Collectors
The Zwenigorodskoi Collection: Exquisite Book for Exquisite Enamels
The Zwenigorodskoi collection is almost as famous for its catalog as it was for its ancient enamels.
Very little is known of the collector Aaron Zwenigorodskoi himself. It is believed that he developed an interest in medieval art during a visit to Spain in 1864. By the end of the nineteenth century, his collection included 43 early Byzantine, Georgian, and Kievan enamels of the highest quality. At the time, his collection was considered the premier collection of Byzantine and related enamels, but now it is recognized that some of the pieces are of questionable provenance.

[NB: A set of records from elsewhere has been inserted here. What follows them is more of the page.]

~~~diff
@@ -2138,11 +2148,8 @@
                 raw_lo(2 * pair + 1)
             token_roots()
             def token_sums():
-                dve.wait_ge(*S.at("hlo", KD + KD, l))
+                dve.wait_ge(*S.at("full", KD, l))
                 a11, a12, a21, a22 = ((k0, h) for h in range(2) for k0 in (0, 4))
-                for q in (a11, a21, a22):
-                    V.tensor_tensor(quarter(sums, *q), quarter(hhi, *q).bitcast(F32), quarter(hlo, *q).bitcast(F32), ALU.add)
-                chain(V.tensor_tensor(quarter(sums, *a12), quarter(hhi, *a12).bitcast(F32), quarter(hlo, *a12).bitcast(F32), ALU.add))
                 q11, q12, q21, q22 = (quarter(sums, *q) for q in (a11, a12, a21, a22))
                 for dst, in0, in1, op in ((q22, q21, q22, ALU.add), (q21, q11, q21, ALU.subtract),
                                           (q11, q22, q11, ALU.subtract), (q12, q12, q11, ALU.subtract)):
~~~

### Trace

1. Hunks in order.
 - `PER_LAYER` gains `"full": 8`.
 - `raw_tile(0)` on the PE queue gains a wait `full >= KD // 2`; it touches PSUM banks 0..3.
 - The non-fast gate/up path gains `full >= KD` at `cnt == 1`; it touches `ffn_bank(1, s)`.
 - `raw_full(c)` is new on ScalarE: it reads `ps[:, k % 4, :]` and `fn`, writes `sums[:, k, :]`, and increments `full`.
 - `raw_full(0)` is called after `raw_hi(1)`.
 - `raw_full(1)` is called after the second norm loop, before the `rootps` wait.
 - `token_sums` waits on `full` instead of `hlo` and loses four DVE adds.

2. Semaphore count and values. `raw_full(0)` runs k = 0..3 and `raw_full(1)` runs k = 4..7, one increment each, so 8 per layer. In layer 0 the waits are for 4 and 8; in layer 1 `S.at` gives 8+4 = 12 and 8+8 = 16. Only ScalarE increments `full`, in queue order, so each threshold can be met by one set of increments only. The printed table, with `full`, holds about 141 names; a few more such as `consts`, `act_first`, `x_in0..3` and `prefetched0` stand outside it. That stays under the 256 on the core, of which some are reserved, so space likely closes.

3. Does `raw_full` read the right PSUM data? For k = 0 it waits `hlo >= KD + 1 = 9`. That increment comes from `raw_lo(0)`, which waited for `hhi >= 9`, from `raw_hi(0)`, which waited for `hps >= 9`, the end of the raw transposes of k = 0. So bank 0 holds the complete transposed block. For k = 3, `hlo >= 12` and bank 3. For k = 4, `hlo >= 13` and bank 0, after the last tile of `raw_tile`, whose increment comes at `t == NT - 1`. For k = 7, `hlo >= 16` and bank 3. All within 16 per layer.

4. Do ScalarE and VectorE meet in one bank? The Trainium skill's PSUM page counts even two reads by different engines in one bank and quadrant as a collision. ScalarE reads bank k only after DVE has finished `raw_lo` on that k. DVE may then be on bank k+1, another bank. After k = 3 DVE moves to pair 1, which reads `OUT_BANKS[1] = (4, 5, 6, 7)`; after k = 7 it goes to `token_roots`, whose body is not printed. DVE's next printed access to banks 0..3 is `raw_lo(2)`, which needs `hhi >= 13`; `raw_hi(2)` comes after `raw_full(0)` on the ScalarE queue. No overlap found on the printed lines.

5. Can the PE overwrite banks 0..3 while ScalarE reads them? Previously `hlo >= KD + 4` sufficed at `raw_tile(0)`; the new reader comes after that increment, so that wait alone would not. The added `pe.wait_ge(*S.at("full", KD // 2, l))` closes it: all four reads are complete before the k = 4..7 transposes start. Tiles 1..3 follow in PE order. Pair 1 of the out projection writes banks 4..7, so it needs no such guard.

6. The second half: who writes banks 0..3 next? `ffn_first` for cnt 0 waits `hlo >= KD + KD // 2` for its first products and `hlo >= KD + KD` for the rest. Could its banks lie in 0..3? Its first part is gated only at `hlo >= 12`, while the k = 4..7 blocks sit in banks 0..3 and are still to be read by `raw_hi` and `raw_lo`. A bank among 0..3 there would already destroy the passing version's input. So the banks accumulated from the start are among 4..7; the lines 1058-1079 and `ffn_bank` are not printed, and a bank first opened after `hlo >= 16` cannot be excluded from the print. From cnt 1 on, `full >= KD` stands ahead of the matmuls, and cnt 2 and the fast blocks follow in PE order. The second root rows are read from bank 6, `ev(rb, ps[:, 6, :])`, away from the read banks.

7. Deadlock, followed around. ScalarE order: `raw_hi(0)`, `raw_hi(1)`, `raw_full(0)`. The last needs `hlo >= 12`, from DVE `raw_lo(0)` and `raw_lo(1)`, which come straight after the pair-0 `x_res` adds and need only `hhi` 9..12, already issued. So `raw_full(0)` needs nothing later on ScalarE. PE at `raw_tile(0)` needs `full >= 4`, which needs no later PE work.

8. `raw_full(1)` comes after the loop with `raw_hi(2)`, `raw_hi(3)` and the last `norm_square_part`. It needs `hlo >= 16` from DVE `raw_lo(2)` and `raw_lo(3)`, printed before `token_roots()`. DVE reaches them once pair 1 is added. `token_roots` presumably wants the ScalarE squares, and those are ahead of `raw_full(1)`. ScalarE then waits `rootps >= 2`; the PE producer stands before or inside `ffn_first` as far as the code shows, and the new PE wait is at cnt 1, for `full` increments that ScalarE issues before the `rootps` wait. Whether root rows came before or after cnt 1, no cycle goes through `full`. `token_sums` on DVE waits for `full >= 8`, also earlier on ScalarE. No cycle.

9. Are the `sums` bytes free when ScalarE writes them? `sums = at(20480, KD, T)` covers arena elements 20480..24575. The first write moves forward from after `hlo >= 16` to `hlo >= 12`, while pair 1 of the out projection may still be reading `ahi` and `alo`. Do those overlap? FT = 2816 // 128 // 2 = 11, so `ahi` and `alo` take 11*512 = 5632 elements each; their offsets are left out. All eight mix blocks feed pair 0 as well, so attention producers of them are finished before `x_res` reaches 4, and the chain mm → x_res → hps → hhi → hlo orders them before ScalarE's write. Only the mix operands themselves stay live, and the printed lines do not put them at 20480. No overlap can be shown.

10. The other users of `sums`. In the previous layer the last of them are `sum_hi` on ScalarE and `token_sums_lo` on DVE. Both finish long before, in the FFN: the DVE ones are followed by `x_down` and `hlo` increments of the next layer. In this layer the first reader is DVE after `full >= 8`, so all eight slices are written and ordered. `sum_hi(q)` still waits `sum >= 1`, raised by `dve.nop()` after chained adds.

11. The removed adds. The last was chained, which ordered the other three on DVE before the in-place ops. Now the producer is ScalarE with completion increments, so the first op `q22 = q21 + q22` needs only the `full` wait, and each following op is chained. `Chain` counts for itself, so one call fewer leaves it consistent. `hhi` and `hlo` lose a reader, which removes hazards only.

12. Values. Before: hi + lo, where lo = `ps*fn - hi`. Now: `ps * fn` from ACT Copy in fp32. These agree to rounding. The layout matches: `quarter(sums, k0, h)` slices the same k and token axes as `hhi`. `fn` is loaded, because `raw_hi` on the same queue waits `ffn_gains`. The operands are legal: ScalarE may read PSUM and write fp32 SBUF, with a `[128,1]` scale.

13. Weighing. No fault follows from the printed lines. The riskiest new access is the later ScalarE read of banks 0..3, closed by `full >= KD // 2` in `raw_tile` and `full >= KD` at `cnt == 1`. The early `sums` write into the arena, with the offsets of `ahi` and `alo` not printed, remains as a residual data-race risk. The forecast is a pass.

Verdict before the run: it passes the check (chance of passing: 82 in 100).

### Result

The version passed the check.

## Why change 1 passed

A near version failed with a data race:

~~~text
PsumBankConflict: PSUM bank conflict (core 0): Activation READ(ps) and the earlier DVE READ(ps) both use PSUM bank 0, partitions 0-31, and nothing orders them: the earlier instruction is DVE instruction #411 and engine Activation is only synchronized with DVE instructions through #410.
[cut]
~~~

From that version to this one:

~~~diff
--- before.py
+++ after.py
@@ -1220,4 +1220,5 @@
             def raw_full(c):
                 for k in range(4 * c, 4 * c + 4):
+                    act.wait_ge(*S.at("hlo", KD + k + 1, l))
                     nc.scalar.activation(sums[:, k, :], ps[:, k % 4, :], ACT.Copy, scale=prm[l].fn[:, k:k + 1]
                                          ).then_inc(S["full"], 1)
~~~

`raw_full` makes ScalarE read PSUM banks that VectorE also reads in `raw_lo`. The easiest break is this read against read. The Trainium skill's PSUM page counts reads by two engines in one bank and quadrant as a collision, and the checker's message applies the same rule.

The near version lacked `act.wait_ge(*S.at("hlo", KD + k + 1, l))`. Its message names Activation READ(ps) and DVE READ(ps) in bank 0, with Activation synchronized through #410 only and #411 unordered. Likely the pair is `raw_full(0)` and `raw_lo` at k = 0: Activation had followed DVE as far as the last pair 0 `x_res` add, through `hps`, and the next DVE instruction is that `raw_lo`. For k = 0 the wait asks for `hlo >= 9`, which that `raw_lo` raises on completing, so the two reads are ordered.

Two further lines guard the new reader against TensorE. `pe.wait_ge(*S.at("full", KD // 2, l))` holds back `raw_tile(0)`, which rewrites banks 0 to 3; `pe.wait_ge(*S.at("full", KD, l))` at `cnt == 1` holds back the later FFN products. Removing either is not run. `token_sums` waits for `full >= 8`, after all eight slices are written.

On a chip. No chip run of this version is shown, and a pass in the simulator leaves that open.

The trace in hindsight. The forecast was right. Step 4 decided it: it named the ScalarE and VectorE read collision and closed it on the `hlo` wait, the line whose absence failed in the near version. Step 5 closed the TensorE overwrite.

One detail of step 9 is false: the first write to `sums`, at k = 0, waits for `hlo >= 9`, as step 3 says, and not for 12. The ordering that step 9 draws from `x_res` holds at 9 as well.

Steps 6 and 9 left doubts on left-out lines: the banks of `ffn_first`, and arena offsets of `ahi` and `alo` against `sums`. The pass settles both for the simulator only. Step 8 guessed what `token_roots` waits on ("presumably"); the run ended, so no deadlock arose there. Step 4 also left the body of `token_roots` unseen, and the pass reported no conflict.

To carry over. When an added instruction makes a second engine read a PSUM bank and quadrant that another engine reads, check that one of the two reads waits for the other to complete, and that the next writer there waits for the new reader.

In 1890, Johann Schulz published a short article about the collection (the Dumbarton Oaks copy is inscribed by Zwenigorodskoi himself), but Zwenigorodskoi planned an elaborate catalog and study for which he hired Russian art historian Nikolas Kondakov. For the publication, Zwenigorodskoi chose not to use photographs, although the technology was available; instead, he hired expert illustrators to produce engravings and chromolithographs from photographs or examination of the objects themselves. After 8 years of work, the sumptuously illustrated and beautifully bound catalog Histoire et Monuments des Émaux byzantins appeared in 1892, but it was not available for sale. Zwenigorodskoi reportedly paid upwards of $200,000 for a limited edition of 200 copies that he gave to royal and important persons throughout Europe and Russia. Copies that he gave to personal friends include a portrait of Zwenigorodskoi as a frontispiece; the Dumbarton Oaks copy has this portrait and is numbered no. 56 in the series, but its original owner is not known.

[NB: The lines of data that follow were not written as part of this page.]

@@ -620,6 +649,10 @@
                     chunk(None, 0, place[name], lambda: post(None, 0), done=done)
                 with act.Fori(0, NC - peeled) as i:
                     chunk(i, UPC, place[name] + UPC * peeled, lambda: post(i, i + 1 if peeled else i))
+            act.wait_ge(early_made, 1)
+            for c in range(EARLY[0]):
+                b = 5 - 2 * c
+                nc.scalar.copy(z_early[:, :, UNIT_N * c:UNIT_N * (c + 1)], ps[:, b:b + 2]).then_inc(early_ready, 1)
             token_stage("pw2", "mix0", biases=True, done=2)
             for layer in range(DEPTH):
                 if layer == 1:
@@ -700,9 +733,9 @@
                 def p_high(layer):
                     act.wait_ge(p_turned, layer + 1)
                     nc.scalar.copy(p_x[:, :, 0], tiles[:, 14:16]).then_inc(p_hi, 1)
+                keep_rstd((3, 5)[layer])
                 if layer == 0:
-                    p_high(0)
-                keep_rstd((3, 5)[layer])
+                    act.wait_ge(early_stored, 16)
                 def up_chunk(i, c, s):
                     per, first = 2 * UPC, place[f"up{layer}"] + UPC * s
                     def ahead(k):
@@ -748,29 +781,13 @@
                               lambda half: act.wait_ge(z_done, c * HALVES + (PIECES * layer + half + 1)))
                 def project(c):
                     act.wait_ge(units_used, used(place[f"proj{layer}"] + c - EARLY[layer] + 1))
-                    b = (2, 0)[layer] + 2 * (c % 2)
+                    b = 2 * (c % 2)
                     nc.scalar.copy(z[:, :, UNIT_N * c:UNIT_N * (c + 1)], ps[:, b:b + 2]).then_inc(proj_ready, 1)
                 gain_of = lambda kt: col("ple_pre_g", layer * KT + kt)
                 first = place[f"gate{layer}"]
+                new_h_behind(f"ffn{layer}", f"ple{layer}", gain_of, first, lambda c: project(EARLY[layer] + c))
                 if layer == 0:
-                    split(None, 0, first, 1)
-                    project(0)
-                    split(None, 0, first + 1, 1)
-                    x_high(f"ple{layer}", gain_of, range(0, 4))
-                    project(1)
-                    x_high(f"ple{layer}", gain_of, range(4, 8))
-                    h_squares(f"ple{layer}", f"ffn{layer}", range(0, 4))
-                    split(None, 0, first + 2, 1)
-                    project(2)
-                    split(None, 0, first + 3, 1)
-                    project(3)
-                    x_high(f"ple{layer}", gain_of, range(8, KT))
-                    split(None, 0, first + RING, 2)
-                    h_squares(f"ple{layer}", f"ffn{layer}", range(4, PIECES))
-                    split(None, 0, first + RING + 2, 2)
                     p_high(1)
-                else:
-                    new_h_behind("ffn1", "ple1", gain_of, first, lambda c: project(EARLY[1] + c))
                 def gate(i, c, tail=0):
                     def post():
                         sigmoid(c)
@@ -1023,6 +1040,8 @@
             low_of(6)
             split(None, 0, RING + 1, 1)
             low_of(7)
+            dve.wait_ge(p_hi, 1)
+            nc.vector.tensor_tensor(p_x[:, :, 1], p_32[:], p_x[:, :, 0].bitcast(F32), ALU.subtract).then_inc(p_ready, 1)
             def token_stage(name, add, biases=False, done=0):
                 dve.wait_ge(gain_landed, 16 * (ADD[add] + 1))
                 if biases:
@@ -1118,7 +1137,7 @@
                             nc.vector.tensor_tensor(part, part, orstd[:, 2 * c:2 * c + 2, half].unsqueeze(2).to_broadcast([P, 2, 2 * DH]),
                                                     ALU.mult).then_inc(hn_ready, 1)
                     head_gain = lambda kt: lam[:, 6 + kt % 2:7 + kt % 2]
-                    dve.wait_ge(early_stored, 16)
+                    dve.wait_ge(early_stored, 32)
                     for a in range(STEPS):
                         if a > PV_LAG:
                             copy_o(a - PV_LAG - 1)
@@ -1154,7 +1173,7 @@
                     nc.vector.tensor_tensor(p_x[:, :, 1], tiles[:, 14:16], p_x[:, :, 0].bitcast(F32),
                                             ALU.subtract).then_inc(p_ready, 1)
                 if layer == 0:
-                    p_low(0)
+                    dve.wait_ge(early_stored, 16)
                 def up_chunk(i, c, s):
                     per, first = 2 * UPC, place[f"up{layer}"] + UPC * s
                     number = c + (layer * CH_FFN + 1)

So admired was the catalog itself that, in 1898, Vladimir Vasil’evich Stasov (1824-1906), director of the art department at the Imperial Public Library, published a book that celebrated the catalog and its reception in Europe and Russia. Stasov was an art historian, a member of the Russian Archaeological Society, and an advocate for Russian arts at home and abroad. His book reprinted statements that Zwenigorodskoi made about his own collection and catalog, letters that recipients of the catalog wrote in admiration of the work, and reviews of the catalog. Stasov also exhibited pieces of the catalog in the Imperial Public Library; illustrations of the display case are included in the book. In 1937, Eugene Golomshtok reported that the display was still one of the library’s “chief exhibits.”
In 1894, Zwenigorodskoi tried to persuade the Imperial Archaeological Commission to purchase his collection for the Hermitage, but the Commission refused. Eventually, the collection passed to N.V. Miasoedova-Ivanova, and the Russian state was offered the chance to buy the collection yet again. At the same time, American collector J.P. Morgan asked one of his dealers Jacques Seligmann to investigate quietly; Seligmann reported back that the owner refused to sell because of the interest of buyers in Russia. Ultimately, another Russian collector Mikhail Botkin purchased the Zwenigorodskoi collection, which became the core of his own collection of enamels. But Morgan continued to covet the Zwenigorodskoi collection, and, with Seligmann’s assistance, he eventually bought it from Botkin. After Morgan’s death in 1913, the collection went to the Metropolitan Museum of Art in New York.